Recently Norm Matloff described a formulation for random effects models in a paper and a blog post. One example he mentions involves a sample of about 1 million movie ratings from https://movielens.org. The sample can be downloaded from http://grouplens.org/datasets/movielens/ as a zip archive ml-1m.zip.
The zip archive contains files ratings.dat, movies.dat and users.dat in a directory ml-1m. We can use an unz connection to access the ratings.dat directly. The format is a bit unusual in that the field separator is two consecutive colons (::). Specifying the separator as : produces seven fields of which only the odd-numbered fields are meaningful.
str(dd <- read.delim(unz("/home/bates/Downloads/ml-1m.zip","ml-1m/ratings.dat"),sep=':',header=FALSE))
## 'data.frame': 1000209 obs. of 7 variables:
## $ V1: int 1 1 1 1 1 1 1 1 1 1 ...
## $ V2: logi NA NA NA NA NA NA ...
## $ V3: int 1193 661 914 3408 2355 1197 1287 2804 594 919 ...
## $ V4: logi NA NA NA NA NA NA ...
## $ V5: int 5 3 3 4 5 3 5 5 4 4 ...
## $ V6: logi NA NA NA NA NA NA ...
## $ V7: int 978300760 978302109 978301968 978300275 978824291 978302268 978302039 978300719 978302268 978301368 ...
We create a data frame from user, movie and rating and save it in compressed RDS (R data set) format.
ml1m <- data.frame(user = factor(dd[[1]]), movie = factor(dd[[3]]), rating = as.double(dd[[5]]))
rm(dd)
saveRDS(ml1m,file="ml1m.rds",compress='xz')

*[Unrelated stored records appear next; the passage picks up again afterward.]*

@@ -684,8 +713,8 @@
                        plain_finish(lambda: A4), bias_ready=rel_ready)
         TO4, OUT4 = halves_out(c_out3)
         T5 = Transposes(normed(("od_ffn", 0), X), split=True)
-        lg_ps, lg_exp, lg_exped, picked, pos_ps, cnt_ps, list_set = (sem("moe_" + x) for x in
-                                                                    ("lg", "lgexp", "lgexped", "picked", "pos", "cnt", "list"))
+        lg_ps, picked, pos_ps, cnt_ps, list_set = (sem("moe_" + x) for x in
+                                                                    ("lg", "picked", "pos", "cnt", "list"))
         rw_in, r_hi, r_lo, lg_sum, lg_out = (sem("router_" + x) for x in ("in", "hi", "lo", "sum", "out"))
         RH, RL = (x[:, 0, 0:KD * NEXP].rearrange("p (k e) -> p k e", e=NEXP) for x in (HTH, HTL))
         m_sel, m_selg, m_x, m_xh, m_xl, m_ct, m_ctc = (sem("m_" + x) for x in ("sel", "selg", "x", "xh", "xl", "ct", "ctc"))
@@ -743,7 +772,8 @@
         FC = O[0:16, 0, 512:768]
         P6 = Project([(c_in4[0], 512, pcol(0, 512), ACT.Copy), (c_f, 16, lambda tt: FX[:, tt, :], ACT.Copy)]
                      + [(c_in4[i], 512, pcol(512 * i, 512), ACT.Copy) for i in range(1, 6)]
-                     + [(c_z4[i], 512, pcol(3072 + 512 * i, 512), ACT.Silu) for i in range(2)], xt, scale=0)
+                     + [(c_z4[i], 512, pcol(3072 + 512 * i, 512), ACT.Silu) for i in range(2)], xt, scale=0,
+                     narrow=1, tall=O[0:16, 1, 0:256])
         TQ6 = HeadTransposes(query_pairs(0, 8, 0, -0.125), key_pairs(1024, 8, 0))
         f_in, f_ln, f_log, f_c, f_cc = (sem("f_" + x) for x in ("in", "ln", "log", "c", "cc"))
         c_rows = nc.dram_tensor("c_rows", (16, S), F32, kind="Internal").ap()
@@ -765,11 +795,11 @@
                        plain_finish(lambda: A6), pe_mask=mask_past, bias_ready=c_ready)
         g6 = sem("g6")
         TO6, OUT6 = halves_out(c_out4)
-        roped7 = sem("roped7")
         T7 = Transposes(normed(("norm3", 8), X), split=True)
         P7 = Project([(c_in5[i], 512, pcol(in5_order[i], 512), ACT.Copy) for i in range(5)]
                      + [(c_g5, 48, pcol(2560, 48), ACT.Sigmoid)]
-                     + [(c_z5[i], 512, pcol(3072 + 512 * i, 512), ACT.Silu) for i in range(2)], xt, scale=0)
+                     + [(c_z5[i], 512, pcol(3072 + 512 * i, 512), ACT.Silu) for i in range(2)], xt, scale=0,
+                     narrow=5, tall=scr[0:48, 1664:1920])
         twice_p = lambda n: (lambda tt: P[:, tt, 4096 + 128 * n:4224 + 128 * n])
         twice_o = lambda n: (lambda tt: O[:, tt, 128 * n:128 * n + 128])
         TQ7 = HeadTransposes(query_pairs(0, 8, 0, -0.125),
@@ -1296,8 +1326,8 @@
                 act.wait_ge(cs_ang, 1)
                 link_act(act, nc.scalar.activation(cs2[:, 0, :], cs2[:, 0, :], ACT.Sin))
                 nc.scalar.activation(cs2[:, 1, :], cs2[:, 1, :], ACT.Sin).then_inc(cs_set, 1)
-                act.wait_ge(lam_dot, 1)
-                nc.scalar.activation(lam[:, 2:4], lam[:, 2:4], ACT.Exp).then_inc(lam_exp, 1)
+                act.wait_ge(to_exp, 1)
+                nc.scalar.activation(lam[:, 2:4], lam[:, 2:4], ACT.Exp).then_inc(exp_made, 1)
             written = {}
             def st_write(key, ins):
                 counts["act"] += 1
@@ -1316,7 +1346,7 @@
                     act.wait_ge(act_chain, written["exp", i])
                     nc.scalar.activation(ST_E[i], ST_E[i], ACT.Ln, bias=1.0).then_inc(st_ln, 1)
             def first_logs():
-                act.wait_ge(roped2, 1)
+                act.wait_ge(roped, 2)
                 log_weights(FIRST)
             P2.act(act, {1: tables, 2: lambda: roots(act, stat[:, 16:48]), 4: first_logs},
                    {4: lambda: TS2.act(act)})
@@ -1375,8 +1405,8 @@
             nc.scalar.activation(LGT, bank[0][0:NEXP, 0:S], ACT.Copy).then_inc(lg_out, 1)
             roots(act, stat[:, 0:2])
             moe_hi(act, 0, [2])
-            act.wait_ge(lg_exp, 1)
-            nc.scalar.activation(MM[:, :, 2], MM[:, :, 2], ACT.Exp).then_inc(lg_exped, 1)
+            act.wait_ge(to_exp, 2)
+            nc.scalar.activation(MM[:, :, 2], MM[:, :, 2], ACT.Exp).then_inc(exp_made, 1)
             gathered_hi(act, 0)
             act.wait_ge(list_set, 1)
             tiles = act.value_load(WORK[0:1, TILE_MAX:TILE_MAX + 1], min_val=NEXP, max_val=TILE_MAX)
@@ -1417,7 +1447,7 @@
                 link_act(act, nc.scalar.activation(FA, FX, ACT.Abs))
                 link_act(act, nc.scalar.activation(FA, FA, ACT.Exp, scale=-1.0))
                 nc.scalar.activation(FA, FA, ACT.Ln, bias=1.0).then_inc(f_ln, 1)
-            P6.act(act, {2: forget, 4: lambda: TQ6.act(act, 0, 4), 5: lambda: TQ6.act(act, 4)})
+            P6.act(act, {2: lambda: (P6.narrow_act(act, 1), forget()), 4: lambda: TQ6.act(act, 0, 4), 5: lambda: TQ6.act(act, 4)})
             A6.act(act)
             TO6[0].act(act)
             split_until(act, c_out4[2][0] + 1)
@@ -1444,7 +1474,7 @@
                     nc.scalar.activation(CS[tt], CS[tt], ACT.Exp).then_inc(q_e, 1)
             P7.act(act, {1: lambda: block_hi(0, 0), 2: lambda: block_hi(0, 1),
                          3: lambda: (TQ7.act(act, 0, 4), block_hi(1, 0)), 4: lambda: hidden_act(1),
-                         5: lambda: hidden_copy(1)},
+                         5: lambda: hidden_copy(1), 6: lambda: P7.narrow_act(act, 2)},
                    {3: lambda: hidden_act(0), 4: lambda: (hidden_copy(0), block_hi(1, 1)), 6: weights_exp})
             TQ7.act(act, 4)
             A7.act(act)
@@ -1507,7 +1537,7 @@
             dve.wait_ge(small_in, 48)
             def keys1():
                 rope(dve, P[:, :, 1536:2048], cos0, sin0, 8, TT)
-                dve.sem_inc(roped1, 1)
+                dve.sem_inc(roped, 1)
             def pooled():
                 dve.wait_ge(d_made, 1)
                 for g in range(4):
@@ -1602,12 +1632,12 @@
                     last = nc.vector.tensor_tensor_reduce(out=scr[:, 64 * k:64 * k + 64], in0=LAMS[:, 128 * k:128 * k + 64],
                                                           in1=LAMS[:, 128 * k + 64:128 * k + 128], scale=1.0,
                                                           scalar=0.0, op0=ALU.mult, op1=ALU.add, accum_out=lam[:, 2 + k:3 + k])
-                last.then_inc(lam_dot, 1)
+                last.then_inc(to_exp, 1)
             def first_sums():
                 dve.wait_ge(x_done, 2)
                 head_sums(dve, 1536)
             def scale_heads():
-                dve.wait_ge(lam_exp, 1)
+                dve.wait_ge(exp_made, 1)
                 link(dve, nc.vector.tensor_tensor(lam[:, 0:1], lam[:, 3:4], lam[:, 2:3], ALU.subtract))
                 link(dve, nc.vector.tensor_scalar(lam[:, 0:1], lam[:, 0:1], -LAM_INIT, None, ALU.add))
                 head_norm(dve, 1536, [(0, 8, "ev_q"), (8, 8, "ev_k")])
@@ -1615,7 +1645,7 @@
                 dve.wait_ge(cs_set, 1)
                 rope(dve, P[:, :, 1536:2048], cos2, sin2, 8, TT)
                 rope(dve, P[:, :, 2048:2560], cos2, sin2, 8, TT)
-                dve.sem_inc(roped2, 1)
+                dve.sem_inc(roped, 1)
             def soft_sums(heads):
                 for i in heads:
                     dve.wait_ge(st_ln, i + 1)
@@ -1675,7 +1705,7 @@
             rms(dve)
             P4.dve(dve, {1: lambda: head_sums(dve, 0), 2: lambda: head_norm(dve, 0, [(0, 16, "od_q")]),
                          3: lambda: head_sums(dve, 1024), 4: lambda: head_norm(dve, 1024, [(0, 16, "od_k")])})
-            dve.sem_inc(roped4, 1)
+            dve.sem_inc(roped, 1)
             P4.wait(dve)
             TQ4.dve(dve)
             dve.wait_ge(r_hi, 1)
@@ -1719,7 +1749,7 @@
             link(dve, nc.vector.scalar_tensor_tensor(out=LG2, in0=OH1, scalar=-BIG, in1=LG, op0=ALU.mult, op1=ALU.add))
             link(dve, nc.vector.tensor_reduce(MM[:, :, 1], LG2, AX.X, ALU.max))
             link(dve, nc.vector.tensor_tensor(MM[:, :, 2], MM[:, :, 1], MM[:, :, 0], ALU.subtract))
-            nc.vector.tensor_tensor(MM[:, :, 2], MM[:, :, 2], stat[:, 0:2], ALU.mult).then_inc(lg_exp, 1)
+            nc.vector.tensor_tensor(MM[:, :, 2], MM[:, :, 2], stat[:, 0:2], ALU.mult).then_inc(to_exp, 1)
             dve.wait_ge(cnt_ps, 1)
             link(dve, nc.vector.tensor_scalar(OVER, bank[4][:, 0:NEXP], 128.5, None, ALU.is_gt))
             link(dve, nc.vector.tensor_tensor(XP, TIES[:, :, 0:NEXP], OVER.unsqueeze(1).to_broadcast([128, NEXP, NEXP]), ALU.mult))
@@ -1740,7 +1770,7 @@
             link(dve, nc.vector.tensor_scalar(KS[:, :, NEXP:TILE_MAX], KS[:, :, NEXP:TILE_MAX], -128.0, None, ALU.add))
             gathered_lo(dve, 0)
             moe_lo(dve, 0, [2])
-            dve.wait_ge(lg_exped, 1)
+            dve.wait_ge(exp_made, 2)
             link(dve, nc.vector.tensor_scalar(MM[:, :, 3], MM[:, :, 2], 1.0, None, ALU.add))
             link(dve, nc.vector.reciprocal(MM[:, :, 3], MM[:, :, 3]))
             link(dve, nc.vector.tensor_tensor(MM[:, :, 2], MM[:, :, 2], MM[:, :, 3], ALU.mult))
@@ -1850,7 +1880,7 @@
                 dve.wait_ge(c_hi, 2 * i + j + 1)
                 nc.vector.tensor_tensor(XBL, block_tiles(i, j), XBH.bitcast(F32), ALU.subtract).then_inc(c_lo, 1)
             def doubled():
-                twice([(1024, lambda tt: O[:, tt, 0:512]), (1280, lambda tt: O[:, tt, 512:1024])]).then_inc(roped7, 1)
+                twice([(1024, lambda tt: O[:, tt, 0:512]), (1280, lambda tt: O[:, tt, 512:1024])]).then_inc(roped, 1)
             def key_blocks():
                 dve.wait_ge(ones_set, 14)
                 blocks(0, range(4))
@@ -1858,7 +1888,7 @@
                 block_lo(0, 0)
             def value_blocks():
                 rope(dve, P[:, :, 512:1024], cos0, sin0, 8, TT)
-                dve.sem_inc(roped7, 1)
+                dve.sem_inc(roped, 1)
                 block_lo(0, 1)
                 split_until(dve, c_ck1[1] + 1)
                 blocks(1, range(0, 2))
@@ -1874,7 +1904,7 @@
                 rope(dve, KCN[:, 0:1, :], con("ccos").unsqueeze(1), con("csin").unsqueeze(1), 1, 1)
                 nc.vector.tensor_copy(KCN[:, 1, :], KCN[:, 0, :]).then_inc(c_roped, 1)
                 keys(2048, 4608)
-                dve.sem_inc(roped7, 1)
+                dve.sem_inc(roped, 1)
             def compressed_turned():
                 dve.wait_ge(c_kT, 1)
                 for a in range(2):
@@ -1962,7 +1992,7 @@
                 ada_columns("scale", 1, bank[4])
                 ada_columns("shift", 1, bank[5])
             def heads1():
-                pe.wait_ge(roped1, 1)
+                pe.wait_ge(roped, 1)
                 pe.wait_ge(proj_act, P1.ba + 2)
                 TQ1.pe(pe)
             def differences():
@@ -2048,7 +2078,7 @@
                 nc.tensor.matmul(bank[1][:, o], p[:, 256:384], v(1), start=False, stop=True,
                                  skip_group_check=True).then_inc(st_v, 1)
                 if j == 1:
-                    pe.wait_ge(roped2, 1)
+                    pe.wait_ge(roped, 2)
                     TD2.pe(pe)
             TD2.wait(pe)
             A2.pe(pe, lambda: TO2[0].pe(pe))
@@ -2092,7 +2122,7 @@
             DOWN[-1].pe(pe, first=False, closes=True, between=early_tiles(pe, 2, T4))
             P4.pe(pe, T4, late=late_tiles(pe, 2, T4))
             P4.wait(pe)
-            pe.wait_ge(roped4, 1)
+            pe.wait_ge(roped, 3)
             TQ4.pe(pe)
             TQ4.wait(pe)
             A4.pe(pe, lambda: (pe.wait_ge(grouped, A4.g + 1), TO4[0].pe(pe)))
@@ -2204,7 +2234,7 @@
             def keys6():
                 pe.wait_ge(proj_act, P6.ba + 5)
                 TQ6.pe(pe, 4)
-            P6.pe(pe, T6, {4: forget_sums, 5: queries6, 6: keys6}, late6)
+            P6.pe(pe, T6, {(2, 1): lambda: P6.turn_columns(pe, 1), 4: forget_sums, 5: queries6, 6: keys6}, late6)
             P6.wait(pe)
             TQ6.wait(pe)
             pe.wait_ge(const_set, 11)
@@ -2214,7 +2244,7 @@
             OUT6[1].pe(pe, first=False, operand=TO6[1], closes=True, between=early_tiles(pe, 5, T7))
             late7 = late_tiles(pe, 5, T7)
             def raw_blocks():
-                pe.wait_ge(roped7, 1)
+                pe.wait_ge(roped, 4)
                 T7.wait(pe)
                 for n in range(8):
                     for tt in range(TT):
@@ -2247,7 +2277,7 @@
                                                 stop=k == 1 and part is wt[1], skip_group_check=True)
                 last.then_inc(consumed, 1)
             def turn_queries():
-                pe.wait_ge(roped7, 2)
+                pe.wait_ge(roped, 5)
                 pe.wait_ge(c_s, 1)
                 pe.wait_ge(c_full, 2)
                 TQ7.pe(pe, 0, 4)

A preliminary model would be a straight variance-component model to examine the variability due to movie, the variability due to user and the residual variability. Using the lmer function from the lme4 package this model is fit as
system.time(m1 <- lmer(rating ~ 1 + (1|user) + (1|movie), ml1m,REML=FALSE))
## user system elapsed
## 346.012 232.872 165.140
summary(m1)
## Linear mixed model fit by maximum likelihood ['lmerMod']

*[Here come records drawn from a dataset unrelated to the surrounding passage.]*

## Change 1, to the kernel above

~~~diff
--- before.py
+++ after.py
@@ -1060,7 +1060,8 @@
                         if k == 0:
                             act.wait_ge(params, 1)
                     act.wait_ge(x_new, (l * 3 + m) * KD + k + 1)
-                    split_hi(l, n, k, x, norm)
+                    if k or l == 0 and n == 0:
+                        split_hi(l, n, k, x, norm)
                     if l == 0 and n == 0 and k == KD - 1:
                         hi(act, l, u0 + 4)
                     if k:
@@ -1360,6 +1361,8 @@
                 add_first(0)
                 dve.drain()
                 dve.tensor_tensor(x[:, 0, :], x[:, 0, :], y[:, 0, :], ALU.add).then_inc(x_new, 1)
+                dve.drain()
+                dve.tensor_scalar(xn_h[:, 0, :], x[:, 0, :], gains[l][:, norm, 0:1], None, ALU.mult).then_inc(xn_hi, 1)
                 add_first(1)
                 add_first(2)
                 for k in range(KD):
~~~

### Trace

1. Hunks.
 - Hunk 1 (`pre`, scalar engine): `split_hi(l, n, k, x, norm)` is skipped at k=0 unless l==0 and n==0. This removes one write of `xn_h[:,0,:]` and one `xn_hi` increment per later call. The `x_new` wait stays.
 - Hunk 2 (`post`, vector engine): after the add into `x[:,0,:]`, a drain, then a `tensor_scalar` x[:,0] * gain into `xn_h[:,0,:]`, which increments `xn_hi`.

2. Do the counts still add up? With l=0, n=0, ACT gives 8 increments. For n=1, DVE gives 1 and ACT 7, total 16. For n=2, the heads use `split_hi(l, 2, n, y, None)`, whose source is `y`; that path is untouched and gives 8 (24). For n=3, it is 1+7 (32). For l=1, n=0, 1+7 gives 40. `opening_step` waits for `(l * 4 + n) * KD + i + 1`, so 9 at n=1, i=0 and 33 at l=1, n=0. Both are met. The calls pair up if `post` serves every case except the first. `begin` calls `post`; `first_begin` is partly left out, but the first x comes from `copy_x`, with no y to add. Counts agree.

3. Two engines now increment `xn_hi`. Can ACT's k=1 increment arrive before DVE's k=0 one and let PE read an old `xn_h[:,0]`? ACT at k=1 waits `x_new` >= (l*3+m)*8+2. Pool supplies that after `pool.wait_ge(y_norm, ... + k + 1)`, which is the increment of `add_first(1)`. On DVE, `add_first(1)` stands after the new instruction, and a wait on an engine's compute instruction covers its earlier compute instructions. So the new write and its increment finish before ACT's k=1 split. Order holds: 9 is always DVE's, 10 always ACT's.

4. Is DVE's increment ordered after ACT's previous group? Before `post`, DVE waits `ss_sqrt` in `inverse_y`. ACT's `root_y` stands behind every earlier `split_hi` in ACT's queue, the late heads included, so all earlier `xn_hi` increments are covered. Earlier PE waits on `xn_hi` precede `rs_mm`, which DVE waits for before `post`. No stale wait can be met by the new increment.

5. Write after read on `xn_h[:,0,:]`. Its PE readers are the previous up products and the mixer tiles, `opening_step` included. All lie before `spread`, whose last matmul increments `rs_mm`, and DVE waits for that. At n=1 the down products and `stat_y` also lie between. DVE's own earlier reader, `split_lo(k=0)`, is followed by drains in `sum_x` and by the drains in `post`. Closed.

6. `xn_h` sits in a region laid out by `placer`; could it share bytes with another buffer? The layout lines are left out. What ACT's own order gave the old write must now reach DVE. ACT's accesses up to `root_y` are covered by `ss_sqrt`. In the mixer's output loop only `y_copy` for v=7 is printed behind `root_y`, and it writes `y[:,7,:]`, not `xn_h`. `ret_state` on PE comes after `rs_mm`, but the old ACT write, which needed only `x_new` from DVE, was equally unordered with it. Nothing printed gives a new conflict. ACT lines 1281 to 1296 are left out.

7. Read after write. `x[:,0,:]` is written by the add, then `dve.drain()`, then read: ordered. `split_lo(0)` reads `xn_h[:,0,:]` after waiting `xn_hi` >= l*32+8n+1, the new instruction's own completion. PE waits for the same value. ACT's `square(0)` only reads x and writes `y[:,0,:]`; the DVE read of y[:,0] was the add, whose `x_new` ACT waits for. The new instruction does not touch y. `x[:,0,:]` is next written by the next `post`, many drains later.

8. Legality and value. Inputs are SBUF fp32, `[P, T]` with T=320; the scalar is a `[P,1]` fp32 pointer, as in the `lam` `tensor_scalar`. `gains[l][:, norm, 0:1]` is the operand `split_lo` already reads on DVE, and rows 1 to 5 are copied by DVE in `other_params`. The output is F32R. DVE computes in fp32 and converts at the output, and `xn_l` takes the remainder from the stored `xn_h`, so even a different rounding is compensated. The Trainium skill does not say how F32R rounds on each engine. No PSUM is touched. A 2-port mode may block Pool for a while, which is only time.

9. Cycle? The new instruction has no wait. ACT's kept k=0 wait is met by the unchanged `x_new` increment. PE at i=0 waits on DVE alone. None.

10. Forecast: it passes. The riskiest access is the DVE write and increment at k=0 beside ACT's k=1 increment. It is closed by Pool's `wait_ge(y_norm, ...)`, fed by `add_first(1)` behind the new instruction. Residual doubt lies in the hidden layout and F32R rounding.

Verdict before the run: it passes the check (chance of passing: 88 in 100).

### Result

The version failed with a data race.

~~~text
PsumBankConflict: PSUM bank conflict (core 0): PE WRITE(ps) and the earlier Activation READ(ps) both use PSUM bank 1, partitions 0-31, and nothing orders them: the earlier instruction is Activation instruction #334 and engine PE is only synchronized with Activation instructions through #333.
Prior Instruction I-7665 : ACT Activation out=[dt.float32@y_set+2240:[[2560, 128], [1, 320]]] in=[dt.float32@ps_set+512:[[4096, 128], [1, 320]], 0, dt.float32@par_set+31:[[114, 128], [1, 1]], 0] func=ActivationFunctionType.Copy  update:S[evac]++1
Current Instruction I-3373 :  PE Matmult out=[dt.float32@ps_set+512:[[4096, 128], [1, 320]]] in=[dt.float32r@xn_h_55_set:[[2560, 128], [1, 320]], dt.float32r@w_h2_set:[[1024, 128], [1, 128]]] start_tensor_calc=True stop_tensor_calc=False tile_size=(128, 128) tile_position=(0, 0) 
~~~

## Formula: rating ~ 1 + (1 | user) + (1 | movie)
## Data: ml1m
##
## AIC BIC logLik deviance df.resid
## 2663980 2664027 -1331986 2663972 1000205
##
## Scaled residuals:
## Min 1Q Median 3Q Max
## -5.4200 -0.6128 0.0810 0.7000 5.4128
##
## Random effects:
## Groups Name Variance Std.Dev.
## user (Intercept) 0.1298 0.3603
## movie (Intercept) 0.3688 0.6073
## Residual 0.8139 0.9022
## Number of obs: 1000209, groups: user, 6040; movie, 3706
##
## Fixed effects:
## Estimate Std. Error t value
## (Intercept) 3.33902 0.01146 291.3
In his blog posting Norm stated that this model took nearly 20 minutes to fit, which was a motivation for an alternative approach. I don’t get comparable results. On my desktop, a Dell Optiplex 7010, the fit took less than 3 minutes in R using lmer and less than half a minute in Julia using lmm from the MixedModels package.
julia> versioninfo()
Julia Version 0.4.1
Commit cbe1bee (2015-11-08 10:33 UTC)
Platform Info:
System: Linux (x86_64-linux-gnu)
CPU: Intel(R) Core(TM) i5-3570 CPU @ 3.40GHz
WORD_SIZE: 64
BLAS: libopenblas (NO_LAPACKE DYNAMIC_ARCH NO_AFFINITY Sandybridge)
LAPACK: liblapack.so.3
LIBM: libopenlibm
LLVM: libLLVM-3.3
julia> using DataFrames,MixedModels,RCall
julia> ml1m = rcopy(rcall(:readRDS,"/home/bates/git/stat692/ml1m.rds"));
julia> @time m1 = fit!(lmm(rating ~ 1 + (1|user) + (1|movie),ml1m));
29.575176 seconds (42.99 M allocations: 1.631 GB, 1.23% gc time)
julia> m1
Linear mixed model fit by maximum likelihood
logLik: -1331986.005811, deviance: 2663972.011622, AIC: 2663980.011622, BIC: 2664027.274500
Variance components:
Variance Std.Dev.
user 0.12985210 0.36034996
movie 0.36879694 0.60728654
Residual 0.81390867 0.90216887
Number of obs: 1000209; levels of grouping factors: 6040, 3706
Fixed-effects parameters:
Estimate Std.Error z value
(Intercept) 3.33902 0.0114624 291.302
The RCall package allows for evaluation of R expressions in an embedded R process. The formula and data arguments to lmm are similar to those for lmer. By default lmm models are fit by maximum likelihood, not REML.